# Task to carry out:
Type again, exactly, the lines below from the start through the line that includes "- Vector: the".

----- Provided records

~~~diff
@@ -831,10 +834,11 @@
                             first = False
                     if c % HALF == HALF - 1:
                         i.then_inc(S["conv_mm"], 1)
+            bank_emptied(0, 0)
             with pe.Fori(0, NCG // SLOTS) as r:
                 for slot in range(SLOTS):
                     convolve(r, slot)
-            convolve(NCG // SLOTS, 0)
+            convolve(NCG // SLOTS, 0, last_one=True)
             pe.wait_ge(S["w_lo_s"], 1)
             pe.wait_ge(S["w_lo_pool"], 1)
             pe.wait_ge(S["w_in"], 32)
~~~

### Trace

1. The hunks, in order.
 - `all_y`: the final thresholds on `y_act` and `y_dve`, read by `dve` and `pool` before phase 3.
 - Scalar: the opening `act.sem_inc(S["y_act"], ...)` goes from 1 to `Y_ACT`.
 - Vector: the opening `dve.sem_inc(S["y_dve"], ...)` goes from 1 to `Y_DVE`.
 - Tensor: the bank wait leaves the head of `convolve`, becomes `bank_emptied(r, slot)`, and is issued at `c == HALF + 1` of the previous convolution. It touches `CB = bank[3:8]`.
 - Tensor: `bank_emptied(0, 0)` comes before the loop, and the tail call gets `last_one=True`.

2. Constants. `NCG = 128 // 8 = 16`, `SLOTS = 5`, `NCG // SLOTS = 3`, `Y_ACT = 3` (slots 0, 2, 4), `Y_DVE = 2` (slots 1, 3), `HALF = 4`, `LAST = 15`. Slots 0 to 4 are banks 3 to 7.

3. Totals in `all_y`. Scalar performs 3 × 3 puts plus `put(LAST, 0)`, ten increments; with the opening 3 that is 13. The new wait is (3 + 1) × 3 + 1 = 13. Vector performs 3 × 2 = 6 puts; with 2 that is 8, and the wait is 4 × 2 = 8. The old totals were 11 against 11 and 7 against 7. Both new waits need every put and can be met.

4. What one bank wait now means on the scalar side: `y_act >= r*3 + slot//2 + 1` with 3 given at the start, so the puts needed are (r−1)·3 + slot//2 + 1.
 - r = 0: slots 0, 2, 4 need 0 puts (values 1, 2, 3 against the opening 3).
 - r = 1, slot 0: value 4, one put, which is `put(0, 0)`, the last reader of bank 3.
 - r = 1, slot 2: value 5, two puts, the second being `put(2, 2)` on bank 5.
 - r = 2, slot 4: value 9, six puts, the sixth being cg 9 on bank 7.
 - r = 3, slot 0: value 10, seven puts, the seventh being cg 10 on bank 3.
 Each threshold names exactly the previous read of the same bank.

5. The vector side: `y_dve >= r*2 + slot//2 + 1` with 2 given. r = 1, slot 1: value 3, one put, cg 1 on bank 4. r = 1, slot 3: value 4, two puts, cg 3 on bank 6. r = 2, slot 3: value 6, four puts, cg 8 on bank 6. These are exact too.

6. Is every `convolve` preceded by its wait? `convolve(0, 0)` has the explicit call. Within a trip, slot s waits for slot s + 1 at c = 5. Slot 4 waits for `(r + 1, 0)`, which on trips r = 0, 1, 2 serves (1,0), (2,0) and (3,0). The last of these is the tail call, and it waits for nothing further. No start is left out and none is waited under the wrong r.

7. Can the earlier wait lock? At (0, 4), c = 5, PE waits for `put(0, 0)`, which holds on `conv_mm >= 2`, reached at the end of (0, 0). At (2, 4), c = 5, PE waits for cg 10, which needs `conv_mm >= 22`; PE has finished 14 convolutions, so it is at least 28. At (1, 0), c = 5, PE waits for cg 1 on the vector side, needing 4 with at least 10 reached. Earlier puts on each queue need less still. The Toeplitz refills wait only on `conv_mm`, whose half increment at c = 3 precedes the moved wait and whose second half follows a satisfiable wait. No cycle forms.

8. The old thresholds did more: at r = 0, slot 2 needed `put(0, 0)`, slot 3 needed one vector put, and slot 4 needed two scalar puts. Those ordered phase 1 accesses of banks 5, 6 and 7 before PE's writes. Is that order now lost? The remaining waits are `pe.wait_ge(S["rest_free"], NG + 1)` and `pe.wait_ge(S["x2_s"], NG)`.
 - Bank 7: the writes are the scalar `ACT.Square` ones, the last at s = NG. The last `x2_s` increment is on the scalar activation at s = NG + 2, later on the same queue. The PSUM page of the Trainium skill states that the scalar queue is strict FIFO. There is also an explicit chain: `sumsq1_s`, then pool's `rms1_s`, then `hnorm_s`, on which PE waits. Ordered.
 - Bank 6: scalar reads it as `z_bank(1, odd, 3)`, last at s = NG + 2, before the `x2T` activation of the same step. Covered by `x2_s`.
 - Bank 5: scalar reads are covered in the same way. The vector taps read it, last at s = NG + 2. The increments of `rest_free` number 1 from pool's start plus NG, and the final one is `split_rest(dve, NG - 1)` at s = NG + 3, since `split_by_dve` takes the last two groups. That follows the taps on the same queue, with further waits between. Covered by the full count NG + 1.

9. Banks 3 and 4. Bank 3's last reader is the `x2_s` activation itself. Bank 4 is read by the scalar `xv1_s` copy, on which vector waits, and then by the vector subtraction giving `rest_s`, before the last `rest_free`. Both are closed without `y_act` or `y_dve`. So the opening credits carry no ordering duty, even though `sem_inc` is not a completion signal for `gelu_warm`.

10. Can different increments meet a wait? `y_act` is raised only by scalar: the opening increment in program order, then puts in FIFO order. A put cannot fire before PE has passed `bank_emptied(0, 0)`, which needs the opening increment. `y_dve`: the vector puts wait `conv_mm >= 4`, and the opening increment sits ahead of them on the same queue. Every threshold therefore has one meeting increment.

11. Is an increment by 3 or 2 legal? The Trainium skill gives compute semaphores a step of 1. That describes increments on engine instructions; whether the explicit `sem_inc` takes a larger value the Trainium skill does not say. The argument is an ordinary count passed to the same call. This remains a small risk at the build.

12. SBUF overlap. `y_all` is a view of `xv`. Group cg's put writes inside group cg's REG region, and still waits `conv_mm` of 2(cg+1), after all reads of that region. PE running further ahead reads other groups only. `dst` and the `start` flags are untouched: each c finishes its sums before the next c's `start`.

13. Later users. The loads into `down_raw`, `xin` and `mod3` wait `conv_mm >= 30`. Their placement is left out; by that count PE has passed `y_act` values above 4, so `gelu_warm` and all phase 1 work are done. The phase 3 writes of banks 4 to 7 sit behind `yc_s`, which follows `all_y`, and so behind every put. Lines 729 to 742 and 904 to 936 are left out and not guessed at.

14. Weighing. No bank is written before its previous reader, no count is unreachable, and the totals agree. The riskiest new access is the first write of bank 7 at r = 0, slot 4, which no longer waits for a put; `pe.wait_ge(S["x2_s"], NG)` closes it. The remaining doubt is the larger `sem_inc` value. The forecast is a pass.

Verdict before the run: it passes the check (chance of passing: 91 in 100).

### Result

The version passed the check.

----------

# Output for this task:
~~~diff
@@ -831,10 +834,11 @@
                             first = False
                     if c % HALF == HALF - 1:
                         i.then_inc(S["conv_mm"], 1)
+            bank_emptied(0, 0)
             with pe.Fori(0, NCG // SLOTS) as r:
                 for slot in range(SLOTS):
                     convolve(r, slot)
-            convolve(NCG // SLOTS, 0)
+            convolve(NCG // SLOTS, 0, last_one=True)
             pe.wait_ge(S["w_lo_s"], 1)
             pe.wait_ge(S["w_lo_pool"], 1)
             pe.wait_ge(S["w_in"], 32)
~~~

### Trace

1. The hunks, in order.
 - `all_y`: the final thresholds on `y_act` and `y_dve`, read by `dve` and `pool` before phase 3.
 - Scalar: the opening `act.sem_inc(S["y_act"], ...)` goes from 1 to `Y_ACT`.
 - Vector: the opening `dve.sem_inc(S["y_dve"], ...)` goes from 1 to `Y_DVE`.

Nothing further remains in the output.